While moving toward widespread use of unique device identifiers is a somewhat recent development, FDA has long had the authority to order manufacturers to track certain types of devices throughout their life cycle and use.(7) Under this authority, FDA has required firms to track a number of higher risk devices, including prosthetic heart valves, silicone breast implants, and implantable infusion pumps.(8) However, because FDA has not mandated a specific tracking method, manufacturers have had the freedom to select a tracking method on a product by product basis.(9) These tracking methods have included such innovative approaches as radiofrequency tags, which are one of the types of UDIs currently under consideration for FDA’s UDI system.(10)

Apart from FDA’s requirements, many hospitals and health systems have adopted internal policies that require device manufacturers that contract with the hospitals to provide unique identifiers on their products.(11) As a result, some medical device firms already have adopted international supply chain standards promulgated by global standards organizations such as GS1 and the Health Industry Business Communications Council, which require the use of unique numbers or bar codes to identify devices and their location throughout packaging and use.(12)

FDAAA directs FDA to implement the UDI program through the formal rulemaking process. As part of this process, FDA held a public workshop on February 12, 2009, to explore UDI issues. At the workshop, FDA outlined the key steps in creating the UDI system: 1. developing standardized UDIs; 2. determining placement and technology of UDIs; 3. creation and maintenance of a UDI database; and 4. implementation/adoption of UDIs by relevant stakeholders.(13) Additionally, FDA sought industry input regarding what information to include in a UDI, which devices to exempt from the requirement, and how to address reprocessed, single-use devices.(14) Industry representatives urged the agency to initially focus on higher–risk devices, suggesting that UDI solutions and requirements should vary according to the type of product.

FDA intends to issue a proposed rule on the UDI system by the end of 2009. Interested parties can submit written comments at www.regulations.gov until February 27, 2009. More information regarding the workshop is available at http://www.fda.gov/cdrh/meetings/021209workshop/.

(1) The Gray Sheet, Lawmakers Urge FDA to Require Unique Identification, May 14, 2007; The Gray Sheet, FDA and CMS Push, but Questions Linger Over Unique Device Identifiers, Oct. 30, 2006.

(2) The Gray Sheet, Lawmakers Urge FDA to Require Unique Identification, May 14, 2007.

(3) FDA Unique Device Identification Public Workshop: February 12, 2009, available at: http://www.fda.gov/cdrh/ocd/udi/.

(4) Health News Daily, Hospital Groups Urge FDA to Move Quickly on Device ID Rule, April 14, 2008.

(5) The Gray Sheet, Lawmakers Urge FDA to Require Unique Identification, May 14, 2007; The Gray Sheet, Premier Hospital Group Will Require Standard Device Identification, July 28, 2008.

(6) The Gray Sheet, Lawmakers Urge FDA to Require Unique Identification, May 14, 2007.

(7) See 21 U.S.C. 360i(e).

(8) See 21 C.F.R. § 821; FDA, Medical Device Tracking: Guidance for Industry and FDA Staff, Aug. 15, 2008.

(9) FDA, Medical Device Tracking: Guidance for Industry and FDA Staff, Aug. 15, 2008.

(10) The Gray Sheet, RFID Tags Create Risks for Critical Care Equipment—Dutch Study, June 30, 2008; The Gray Sheet, Radio Interference?
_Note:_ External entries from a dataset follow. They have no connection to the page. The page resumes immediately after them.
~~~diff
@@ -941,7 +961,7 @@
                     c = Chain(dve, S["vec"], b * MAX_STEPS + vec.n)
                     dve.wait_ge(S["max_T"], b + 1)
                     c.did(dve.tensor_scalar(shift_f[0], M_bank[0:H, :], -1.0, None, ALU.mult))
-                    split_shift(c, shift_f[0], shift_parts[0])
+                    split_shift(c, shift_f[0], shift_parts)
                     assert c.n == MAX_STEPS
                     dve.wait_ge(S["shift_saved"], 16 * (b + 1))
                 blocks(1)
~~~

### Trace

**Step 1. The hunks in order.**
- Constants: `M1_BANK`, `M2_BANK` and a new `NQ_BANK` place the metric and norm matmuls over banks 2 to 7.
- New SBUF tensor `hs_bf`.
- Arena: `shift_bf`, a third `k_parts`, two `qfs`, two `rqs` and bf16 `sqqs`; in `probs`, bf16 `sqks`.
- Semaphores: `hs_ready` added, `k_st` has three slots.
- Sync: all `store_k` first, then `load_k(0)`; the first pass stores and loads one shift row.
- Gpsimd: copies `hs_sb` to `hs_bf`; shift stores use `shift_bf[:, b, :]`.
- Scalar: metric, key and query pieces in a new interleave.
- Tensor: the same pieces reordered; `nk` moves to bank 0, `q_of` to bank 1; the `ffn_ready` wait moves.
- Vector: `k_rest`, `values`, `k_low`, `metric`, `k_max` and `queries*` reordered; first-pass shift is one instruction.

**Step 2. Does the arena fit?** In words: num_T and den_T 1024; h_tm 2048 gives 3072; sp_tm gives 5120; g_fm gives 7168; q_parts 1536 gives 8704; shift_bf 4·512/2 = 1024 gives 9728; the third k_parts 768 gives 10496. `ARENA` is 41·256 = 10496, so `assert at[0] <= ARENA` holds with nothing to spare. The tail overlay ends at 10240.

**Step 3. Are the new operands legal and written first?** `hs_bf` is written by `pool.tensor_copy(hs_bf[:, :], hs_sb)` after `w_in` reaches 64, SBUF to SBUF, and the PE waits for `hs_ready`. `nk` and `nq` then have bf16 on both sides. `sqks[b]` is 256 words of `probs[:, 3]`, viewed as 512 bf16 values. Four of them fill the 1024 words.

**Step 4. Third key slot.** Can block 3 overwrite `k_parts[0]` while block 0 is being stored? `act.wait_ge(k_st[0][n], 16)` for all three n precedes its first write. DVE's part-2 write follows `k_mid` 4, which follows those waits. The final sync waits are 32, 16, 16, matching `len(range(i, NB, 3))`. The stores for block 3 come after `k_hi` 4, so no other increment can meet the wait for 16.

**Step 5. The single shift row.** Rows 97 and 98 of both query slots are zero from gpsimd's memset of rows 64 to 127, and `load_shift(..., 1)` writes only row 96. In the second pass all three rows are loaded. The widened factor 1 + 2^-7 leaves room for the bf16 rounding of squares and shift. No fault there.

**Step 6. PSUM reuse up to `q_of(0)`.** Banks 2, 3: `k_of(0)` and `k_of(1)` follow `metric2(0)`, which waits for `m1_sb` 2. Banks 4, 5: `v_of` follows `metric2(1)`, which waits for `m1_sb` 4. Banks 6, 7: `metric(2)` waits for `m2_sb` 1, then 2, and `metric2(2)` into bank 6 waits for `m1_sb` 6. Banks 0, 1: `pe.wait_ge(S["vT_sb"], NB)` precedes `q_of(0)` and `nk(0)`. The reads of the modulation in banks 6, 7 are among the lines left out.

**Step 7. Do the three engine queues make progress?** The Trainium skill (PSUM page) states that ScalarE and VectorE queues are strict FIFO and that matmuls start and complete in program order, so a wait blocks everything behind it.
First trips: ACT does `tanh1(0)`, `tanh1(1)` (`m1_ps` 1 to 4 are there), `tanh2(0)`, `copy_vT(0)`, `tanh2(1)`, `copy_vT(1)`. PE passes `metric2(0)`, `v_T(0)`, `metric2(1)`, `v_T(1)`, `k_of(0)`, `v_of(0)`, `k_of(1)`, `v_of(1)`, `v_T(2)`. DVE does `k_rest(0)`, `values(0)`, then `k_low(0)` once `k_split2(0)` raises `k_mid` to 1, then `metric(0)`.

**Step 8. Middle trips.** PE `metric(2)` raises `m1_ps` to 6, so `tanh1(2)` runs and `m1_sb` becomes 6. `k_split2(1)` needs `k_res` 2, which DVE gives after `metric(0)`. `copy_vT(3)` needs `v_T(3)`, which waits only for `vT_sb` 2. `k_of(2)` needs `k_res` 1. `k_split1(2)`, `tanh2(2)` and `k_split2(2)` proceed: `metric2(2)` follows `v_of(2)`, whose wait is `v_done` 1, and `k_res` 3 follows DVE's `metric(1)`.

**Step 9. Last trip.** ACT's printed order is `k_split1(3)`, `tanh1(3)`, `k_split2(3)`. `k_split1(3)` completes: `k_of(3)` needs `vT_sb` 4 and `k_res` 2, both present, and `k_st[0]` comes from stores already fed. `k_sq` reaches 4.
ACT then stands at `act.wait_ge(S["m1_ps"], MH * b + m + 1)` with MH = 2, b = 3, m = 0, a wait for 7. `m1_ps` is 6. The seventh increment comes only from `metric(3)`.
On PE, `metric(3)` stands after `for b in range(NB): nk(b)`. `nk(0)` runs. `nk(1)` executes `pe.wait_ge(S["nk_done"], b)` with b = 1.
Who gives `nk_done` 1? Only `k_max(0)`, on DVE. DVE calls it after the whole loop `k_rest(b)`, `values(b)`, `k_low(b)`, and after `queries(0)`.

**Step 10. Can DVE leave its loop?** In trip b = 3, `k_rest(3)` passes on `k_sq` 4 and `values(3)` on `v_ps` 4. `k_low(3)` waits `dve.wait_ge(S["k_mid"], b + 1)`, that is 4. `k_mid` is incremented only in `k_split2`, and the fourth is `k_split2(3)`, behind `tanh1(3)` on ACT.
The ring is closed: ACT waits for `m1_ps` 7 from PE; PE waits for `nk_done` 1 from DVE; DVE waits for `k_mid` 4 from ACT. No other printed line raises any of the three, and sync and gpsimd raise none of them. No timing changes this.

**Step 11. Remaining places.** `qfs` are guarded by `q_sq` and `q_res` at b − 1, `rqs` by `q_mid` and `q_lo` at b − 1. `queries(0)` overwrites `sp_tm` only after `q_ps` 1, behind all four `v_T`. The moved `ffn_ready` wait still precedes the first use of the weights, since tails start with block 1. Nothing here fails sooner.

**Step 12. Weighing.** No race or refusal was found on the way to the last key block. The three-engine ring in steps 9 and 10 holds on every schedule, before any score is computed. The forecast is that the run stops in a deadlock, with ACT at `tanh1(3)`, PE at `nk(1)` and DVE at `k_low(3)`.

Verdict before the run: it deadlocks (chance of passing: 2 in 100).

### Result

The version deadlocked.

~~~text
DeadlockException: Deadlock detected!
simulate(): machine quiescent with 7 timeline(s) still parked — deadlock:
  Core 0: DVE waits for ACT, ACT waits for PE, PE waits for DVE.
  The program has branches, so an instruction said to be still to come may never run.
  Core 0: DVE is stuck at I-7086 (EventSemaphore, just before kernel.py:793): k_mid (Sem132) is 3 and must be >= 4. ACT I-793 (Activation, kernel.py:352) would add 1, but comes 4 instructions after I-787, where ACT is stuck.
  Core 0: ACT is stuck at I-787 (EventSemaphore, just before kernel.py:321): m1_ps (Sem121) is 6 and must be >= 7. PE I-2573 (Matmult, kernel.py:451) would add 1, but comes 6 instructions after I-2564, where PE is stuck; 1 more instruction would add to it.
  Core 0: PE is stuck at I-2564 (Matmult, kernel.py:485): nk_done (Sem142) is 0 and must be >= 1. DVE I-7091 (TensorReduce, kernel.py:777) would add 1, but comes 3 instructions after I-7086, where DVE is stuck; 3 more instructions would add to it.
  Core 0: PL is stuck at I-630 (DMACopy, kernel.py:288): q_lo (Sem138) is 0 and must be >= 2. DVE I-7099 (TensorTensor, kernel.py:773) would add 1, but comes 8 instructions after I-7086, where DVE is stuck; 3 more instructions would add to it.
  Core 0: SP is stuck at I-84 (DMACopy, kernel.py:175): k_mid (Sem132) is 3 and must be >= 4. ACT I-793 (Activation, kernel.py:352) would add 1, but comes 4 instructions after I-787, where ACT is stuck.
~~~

FDA Studies Potential RFID Impact on Implantables, March 24, 2008; The Gray Sheet, Will UDI Require RFID?, March 24, 2008.

(11) The Gray Sheet, Premier Hospital Group Will Require Standard Device Identification, July 28, 2008; Health News Daily, Hospital Groups Urge FDA to Move Quickly on Device ID Rule, April 14, 2008.

(12) The Gray Sheet, Premier Hospital Group Will Require Standard Device Identification, July 28, 2008.

(13) FDA Unique Device Identification Public Workshop: February 12, 2009, Welcome and Introduction Presentation, Jay Crowley, available at: http://www.fda.gov/cdrh/meetings/021209workshop/presentation-crowley.html.

(14) The Gray Sheet, Industry Groups Say Unique Device ID Requirements Should be Risk-Based, Feb. 16, 2009.